Серебряный набалдашник все еще поблескивал перед его мысленным взором. И он вспомнил о снарядной гильзе, блестевшей в зарослях среди сухой листвы. Ему тогда было лет пять-шесть. Он стоял на четвереньках в кустах Люксембургского сада. И слышал, как маленькая девочка откуда-то сзади шепотом окликает его по имени. А там, перед ним, в затененной ямке, среди сухих или растоптанных листьев, веточек, винных пробок и окурков сигар поблескивало невиданное сокровище – гильза от снаряда совсем еще недавней войны, когда немецкая ПВО дислоцировалась в Люксембургском саду.
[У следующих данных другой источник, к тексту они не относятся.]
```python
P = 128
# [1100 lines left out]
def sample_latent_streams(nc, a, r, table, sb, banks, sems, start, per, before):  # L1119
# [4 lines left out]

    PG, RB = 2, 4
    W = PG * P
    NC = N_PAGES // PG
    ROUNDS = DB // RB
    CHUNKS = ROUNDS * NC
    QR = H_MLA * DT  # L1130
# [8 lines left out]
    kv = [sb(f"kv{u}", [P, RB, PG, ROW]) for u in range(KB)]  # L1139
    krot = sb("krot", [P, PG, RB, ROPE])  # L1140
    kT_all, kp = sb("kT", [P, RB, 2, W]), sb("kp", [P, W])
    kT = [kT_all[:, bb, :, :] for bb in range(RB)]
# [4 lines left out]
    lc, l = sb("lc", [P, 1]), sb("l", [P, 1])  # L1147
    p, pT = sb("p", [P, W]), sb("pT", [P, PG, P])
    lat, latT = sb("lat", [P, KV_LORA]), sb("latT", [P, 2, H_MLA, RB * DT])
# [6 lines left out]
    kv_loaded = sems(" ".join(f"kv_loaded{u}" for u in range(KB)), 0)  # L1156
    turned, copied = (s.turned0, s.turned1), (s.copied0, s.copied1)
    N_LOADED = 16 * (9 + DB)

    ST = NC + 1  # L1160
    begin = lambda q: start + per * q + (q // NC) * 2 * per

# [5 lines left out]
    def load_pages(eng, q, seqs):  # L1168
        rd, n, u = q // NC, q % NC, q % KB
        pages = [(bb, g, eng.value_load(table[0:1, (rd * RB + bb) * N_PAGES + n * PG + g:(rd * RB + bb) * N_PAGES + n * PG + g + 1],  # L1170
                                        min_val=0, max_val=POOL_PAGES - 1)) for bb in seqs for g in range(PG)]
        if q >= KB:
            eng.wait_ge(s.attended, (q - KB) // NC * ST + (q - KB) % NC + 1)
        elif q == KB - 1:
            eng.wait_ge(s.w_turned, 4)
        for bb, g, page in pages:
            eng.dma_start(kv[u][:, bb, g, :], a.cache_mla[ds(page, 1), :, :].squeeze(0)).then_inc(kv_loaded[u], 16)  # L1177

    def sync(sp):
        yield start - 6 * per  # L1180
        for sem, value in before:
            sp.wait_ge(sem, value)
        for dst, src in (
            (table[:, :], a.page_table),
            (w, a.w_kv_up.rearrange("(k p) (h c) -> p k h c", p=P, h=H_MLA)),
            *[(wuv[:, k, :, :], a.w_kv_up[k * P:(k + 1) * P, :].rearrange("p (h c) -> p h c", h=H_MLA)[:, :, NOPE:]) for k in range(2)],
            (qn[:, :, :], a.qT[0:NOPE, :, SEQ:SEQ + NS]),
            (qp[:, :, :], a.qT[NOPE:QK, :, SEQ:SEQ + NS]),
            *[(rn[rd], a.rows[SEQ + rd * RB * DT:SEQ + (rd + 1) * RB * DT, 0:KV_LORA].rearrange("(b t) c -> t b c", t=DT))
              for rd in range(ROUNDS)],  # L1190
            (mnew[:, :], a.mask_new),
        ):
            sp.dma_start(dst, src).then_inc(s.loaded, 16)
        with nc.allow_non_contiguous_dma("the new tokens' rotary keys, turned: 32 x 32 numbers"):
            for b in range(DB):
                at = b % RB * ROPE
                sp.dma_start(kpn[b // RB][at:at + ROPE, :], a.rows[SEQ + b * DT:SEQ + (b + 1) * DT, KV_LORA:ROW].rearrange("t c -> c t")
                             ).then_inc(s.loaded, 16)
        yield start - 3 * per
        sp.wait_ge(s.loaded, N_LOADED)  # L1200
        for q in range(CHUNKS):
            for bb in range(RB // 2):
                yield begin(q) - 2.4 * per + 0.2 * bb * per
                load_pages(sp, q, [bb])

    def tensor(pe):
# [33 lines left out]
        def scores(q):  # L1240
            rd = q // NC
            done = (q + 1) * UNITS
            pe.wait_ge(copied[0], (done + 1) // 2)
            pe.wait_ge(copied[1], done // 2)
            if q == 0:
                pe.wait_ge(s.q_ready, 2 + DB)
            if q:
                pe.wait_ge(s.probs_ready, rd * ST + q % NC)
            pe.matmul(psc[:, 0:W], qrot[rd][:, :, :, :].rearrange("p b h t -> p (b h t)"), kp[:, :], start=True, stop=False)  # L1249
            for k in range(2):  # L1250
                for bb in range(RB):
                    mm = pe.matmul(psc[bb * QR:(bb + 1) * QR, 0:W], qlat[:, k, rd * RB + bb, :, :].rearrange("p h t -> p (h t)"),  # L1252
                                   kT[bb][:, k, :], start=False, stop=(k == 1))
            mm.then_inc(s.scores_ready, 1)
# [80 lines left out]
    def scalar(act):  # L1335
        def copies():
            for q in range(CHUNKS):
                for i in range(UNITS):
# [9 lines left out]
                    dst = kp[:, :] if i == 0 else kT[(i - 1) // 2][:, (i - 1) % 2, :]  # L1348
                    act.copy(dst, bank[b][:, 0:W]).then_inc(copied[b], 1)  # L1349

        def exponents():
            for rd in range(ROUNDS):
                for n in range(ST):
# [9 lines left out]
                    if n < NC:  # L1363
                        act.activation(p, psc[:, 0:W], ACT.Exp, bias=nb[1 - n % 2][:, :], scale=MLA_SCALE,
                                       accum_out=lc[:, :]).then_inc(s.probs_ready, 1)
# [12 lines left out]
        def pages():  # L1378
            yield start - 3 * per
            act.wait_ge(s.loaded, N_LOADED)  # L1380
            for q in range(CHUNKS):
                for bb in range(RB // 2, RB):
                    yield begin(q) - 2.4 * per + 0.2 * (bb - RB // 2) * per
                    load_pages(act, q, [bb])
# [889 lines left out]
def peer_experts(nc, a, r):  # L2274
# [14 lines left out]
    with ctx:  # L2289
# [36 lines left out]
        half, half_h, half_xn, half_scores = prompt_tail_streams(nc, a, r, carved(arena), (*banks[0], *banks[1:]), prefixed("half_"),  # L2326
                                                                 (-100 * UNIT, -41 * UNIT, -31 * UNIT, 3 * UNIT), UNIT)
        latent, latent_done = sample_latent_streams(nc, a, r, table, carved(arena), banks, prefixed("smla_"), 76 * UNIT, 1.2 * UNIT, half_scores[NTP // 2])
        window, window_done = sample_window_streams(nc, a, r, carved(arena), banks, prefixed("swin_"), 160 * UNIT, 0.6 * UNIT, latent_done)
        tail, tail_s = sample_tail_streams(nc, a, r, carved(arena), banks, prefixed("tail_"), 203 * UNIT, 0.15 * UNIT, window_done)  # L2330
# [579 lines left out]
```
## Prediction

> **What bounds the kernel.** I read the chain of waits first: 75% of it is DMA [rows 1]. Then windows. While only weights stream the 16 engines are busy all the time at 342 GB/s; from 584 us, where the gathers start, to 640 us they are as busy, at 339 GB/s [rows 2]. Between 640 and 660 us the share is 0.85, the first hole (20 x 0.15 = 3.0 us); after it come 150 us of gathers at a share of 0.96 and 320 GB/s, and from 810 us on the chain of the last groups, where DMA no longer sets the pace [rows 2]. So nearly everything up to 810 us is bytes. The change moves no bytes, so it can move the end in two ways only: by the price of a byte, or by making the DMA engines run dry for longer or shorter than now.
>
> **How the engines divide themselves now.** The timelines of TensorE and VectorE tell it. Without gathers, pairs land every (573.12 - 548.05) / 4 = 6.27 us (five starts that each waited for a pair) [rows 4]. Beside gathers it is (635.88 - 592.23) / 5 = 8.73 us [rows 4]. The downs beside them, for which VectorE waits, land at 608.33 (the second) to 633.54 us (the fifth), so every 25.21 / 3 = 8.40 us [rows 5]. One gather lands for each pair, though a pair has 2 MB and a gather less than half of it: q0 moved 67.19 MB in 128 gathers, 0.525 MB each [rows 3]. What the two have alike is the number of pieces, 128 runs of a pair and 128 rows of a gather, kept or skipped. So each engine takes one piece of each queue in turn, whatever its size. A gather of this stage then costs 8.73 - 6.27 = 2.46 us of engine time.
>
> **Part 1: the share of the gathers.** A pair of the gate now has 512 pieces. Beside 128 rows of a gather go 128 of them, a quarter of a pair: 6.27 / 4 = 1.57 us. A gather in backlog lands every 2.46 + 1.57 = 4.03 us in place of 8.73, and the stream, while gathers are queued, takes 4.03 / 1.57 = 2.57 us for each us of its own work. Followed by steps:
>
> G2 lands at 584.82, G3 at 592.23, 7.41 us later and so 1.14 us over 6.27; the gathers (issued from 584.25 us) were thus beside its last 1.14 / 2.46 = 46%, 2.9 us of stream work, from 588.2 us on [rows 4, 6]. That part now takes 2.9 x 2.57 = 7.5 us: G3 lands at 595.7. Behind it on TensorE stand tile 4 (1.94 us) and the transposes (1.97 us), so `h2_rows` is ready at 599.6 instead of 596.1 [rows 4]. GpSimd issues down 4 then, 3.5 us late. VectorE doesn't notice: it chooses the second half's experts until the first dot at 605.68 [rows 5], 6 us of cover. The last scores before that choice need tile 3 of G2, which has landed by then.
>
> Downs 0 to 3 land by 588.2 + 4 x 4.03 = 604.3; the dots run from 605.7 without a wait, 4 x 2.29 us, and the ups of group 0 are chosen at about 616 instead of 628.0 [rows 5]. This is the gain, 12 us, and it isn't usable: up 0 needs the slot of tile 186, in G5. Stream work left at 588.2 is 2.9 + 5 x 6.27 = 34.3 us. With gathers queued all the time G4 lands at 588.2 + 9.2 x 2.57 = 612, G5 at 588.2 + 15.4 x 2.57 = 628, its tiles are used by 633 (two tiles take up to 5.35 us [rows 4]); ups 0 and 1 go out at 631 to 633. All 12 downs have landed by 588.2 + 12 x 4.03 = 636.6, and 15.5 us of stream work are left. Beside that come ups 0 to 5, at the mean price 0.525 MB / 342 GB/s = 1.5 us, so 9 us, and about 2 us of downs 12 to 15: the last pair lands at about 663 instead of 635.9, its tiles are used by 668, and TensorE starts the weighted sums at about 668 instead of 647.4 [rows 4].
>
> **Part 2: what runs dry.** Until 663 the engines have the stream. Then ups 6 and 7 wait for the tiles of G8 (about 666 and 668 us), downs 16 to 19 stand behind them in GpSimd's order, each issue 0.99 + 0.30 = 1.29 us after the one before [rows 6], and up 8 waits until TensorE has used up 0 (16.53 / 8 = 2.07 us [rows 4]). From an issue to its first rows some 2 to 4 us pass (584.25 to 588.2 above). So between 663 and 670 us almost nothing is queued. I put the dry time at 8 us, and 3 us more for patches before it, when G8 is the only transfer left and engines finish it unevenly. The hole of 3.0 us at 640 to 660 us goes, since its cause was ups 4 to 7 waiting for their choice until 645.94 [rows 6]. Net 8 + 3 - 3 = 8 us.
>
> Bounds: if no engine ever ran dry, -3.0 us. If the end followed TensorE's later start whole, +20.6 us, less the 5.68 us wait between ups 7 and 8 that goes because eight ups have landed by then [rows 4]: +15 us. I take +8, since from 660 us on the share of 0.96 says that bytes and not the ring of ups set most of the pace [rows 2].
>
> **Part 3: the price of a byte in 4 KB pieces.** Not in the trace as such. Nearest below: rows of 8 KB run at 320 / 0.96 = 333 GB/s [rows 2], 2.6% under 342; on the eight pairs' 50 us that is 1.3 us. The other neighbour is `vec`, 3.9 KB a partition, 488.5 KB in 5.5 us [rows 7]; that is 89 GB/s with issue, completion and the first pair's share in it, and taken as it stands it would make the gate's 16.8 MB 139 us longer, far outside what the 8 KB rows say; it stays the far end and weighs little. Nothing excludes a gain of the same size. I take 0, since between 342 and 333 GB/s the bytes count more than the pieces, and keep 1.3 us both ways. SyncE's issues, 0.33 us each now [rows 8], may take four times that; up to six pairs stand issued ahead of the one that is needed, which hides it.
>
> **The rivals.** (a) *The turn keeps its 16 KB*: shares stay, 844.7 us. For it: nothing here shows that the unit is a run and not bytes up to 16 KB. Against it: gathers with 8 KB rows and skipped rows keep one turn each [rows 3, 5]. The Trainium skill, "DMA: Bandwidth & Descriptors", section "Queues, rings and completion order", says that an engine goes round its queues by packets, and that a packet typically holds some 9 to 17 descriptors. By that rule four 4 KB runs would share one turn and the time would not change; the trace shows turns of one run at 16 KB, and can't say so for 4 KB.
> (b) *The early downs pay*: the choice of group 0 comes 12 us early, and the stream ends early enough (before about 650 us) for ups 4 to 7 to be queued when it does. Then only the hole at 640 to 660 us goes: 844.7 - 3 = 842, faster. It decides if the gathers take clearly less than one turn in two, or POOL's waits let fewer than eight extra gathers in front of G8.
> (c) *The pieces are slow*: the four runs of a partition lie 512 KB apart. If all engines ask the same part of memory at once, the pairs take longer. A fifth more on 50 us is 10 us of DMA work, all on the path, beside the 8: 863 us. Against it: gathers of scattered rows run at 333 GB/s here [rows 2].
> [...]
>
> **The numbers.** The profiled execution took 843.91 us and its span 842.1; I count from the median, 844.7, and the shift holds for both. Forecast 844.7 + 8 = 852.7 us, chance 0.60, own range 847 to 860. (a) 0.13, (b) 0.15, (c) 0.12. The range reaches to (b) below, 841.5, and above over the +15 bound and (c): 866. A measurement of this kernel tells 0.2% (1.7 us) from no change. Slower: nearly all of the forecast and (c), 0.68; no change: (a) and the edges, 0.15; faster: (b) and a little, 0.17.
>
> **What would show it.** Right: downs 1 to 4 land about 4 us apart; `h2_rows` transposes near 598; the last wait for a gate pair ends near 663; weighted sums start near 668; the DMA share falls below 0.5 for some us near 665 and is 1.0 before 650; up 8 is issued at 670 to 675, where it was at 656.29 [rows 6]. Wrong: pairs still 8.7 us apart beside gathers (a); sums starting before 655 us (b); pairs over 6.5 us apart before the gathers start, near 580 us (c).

Ему тогда было пять или шесть лет, дело происходило в 1946-м или 1947 году. Девочка рядом с ним была не Жофи – в ту пору Жофи только-только родилась. Он с триумфом приволок свою добычу тете Оттилии и торжественно вручил ей, прямо в руки. Наградой ему были две оплеухи, столь же неожиданные, сколь и беспощадные. Он оцепенел, стоя с горящими от боли щеками под яростным взглядом тетки, которая первым делом избавилась от гильзы; вскоре набежали сторожа и полицейские. И ему пришлось указать – выдать! – заветное место. Из парка тут же всех эвакуировали.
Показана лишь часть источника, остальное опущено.